Sujatha, hope you “read” my comment correctly, given my history here. :)
I didn’t want to place an emoticon as that would’ve given it away. But just to be clear, I was kidding. :)
Sujatha:
As a parent of young children, I am sure you are still saddled with a lot of shopping duties.
I was never much of a shopaholic. I can travel to a distant land and come back with nary a souvenir. (Memories of sights, sounds, gastronomic delights and a handful of photos are the yardsticks by which I chalk up a travel experience). But it used to be fun to shop for the kids when they were young – school supplies, clothes, sporting goods, toys, books. With them out of the house, my already limited urge to shop has reduced drastically. The only items I still like to shop for are food and books. But with Amazon being only a click away, the latter is mostly a “do-it-at-home” enterprise now. (As is shopping for clothes – via catalogs) I do not set foot inside a mall unless I have to and then too it is a targeted trip with no time wasted window shopping. Either I have become one of those “mythical” people who has “everything” or I am slipping into an ascetic mode.
But even the most shopping averse among us have our vulnerable spots. When I am back in Delhi and in the company of my sister, the perfect shopping companion of my youth, we both go into a high buying gear. (She too has mostly given up shopping.) We go out together and hit the sari stores with gusto and come back with armloads of exquisite creations which we both know, neither of us is going to make much use of. But even then it is a peculiar comfort to have rows of shimmering saris uselessly hanging in my closet within protective plastic.
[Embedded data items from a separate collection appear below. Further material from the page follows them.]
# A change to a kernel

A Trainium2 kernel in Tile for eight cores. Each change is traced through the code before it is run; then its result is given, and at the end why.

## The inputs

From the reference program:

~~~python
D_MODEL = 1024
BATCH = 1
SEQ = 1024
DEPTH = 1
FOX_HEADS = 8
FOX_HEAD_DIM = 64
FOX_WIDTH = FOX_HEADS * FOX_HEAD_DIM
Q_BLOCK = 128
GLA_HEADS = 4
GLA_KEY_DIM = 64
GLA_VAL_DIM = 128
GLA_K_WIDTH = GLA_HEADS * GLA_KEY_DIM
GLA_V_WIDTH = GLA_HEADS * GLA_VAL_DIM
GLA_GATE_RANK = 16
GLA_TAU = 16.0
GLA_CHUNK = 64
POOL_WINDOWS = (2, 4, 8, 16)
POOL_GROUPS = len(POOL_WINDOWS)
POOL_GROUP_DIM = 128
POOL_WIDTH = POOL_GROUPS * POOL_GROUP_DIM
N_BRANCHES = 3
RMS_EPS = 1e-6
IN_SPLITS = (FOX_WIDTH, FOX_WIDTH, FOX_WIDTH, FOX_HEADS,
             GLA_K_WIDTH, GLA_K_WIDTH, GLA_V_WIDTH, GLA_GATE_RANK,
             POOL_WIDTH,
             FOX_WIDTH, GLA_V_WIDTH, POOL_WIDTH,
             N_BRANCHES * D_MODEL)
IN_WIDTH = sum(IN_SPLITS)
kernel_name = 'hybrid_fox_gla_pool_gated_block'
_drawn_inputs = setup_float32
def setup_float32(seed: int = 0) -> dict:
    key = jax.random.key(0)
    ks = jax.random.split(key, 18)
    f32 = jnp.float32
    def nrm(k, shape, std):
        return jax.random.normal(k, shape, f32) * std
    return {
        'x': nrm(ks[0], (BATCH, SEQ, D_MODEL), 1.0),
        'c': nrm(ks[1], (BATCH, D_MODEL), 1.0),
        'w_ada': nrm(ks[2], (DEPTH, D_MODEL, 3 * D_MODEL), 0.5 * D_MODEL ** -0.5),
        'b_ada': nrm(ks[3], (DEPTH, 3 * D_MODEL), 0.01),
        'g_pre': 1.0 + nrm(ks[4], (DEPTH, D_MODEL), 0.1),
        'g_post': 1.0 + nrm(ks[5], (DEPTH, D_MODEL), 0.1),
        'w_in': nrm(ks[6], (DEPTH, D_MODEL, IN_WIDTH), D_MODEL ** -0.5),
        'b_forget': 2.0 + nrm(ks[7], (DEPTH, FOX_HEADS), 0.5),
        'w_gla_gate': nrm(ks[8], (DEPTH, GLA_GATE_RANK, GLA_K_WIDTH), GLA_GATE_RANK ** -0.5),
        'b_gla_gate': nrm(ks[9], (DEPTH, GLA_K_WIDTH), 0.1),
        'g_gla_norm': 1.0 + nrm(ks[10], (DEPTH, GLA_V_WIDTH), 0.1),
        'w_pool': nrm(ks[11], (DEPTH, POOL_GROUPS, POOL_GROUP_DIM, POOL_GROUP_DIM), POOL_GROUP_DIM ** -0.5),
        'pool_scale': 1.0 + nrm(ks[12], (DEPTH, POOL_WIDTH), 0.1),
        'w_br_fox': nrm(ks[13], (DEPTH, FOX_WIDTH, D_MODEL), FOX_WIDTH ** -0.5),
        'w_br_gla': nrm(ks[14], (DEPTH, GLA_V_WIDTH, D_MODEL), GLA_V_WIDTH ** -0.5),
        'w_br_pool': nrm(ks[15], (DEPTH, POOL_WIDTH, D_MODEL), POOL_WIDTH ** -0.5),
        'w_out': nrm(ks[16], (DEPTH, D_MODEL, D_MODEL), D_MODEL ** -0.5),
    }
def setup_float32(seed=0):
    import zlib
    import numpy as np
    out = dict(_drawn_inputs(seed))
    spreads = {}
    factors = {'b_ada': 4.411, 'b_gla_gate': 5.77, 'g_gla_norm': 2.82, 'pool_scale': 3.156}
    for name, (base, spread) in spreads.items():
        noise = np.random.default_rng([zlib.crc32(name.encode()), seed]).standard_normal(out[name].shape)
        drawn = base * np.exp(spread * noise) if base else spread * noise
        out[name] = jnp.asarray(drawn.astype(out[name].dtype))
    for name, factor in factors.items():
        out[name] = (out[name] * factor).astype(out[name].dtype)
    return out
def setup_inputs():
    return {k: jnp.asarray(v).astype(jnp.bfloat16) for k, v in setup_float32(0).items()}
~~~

I used to be a non-shopper shopper-meaning that I could walk in with a friend or two for an hour of shopping and come out without flashing my creditcard, while my friends would be carrying two bags each.
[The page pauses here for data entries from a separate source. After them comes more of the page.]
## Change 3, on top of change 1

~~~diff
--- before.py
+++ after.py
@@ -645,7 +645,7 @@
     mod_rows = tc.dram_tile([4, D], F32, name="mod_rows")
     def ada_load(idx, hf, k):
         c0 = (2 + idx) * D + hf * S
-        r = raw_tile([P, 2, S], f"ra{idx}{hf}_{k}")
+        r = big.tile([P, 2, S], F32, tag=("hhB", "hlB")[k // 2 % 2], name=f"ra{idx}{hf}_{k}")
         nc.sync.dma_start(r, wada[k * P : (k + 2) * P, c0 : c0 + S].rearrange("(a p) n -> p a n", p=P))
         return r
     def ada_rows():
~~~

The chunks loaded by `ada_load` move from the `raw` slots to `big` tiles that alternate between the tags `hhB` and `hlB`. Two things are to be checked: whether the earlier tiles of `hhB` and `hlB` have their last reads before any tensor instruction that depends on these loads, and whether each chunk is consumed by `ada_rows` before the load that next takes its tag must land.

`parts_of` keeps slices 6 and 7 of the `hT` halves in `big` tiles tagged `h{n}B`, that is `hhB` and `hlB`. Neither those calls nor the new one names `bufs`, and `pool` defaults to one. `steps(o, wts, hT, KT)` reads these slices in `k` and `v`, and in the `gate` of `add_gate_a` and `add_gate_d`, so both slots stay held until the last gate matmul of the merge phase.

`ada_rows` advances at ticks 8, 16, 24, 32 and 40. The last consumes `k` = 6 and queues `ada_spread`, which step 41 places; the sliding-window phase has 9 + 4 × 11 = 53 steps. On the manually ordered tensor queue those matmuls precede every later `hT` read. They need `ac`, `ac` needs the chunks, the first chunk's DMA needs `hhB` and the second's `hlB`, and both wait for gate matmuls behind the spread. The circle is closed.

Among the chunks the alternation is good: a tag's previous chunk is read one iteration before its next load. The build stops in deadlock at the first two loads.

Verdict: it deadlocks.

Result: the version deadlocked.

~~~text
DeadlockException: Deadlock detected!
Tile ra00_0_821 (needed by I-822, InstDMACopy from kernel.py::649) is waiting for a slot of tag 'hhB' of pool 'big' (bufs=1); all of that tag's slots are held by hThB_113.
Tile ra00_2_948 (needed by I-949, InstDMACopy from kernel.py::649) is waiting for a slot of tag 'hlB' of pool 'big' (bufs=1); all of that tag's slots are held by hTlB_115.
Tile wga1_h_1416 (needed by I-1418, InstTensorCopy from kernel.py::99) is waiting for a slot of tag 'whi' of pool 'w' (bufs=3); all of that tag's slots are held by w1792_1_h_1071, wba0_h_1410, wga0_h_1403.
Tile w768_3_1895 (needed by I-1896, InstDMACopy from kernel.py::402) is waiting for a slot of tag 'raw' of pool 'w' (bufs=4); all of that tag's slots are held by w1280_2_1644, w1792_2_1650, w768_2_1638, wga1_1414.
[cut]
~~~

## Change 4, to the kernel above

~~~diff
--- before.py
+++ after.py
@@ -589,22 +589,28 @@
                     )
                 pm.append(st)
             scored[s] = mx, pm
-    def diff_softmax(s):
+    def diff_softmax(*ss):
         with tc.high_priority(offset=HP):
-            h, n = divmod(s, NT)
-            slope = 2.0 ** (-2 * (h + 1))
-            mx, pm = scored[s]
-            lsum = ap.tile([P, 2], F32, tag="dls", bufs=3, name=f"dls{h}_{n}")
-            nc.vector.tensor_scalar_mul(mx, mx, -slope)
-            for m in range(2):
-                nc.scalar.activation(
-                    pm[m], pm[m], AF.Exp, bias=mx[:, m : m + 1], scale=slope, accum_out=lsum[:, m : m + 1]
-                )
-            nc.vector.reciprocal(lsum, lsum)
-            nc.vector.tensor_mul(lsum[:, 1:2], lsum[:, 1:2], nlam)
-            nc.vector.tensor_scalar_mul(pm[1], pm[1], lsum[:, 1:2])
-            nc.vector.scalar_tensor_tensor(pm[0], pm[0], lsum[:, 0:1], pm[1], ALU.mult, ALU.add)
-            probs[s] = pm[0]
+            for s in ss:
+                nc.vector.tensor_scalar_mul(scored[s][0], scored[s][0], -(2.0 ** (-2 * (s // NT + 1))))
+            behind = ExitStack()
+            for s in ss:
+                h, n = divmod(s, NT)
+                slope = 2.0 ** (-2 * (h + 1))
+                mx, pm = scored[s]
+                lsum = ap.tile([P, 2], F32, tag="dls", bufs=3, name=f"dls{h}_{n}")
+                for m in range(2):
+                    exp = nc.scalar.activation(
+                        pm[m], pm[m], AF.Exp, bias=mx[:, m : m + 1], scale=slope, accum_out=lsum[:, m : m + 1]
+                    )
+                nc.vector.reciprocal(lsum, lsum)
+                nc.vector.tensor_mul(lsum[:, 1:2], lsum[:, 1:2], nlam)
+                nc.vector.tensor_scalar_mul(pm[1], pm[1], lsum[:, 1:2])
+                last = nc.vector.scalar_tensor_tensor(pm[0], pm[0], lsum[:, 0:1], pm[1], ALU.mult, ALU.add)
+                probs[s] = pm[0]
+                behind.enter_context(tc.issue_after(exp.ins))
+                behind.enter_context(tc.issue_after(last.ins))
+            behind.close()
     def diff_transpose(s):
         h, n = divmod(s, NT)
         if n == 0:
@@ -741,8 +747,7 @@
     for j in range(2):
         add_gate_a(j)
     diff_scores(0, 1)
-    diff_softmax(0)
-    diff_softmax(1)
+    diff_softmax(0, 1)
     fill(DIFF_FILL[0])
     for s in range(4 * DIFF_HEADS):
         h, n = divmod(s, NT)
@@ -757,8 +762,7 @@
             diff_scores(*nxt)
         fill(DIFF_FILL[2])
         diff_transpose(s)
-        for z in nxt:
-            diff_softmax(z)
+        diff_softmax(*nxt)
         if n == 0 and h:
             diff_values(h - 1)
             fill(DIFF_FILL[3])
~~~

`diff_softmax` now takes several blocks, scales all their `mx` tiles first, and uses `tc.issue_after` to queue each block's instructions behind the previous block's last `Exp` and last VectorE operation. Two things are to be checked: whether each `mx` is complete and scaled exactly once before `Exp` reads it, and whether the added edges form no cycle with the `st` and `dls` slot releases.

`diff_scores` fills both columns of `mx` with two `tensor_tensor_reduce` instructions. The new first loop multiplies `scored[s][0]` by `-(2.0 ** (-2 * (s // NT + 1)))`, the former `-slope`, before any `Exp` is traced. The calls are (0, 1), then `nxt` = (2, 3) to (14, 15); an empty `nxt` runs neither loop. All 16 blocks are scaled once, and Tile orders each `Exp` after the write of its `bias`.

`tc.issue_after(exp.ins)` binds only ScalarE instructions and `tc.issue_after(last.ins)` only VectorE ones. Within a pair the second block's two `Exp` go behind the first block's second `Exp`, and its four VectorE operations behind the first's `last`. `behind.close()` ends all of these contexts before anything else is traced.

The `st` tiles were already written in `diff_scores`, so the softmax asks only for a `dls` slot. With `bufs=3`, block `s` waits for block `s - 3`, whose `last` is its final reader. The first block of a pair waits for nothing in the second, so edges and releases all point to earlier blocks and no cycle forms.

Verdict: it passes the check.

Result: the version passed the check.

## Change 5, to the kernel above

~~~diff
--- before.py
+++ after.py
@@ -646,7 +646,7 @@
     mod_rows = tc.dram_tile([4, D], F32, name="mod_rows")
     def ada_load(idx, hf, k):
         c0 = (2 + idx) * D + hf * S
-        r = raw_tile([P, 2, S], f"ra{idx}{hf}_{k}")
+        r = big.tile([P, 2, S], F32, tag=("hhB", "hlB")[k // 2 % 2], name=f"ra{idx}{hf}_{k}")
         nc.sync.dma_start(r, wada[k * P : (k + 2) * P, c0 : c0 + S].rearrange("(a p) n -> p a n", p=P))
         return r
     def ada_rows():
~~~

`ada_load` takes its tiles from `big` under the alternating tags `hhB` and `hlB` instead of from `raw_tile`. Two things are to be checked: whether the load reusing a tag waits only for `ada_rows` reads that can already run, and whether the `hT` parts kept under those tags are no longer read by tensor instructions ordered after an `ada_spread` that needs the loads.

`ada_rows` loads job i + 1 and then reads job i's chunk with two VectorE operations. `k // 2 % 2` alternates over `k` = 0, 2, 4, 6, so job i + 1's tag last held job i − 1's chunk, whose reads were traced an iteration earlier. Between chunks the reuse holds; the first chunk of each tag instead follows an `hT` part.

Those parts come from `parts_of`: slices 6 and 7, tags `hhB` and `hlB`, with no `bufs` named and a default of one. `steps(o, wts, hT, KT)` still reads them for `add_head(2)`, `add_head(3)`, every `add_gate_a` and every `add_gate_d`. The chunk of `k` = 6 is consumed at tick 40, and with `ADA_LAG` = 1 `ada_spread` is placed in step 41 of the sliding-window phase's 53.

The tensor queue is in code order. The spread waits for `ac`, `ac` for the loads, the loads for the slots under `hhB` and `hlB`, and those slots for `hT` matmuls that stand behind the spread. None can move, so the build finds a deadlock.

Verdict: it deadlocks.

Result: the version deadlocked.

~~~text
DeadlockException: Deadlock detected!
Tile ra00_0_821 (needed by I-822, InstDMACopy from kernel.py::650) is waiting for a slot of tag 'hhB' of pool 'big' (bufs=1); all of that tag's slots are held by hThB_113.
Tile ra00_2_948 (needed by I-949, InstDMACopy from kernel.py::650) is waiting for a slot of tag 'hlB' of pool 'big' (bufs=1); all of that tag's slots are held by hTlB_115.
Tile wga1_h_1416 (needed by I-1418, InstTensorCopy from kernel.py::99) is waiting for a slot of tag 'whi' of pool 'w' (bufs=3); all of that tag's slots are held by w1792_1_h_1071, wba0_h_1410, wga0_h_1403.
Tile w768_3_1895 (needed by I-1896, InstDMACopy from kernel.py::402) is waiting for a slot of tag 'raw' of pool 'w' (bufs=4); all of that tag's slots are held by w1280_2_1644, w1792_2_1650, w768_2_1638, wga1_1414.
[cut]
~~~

Now, it’s primarily to check prices that I wander in the stores (barring book or craft stores, though I seem to have become immune to these of late- figuring out that I could always borrow from the library, or visualizing the gazillion barrels of oil needed to make all those polysilk flowers and craft supplies ;). I usually pounce at end of season clearance sales for my kids, who thankfully don’t mind wearing the previous season’s fashions (yet!!). Then I can walk out with bags of $50 dollars priced down from $125 or so of regular prices.
As for sari shopping in India- my mother swears that getting me to commit to purchasing any is like pulling teeth there – both painful and protracted.
6 responses to “Pass the T(of?)urkey (Sujatha)”
Sujatha, how unpatriotic!!! Clearly, you’re against us and enabling the terrorists.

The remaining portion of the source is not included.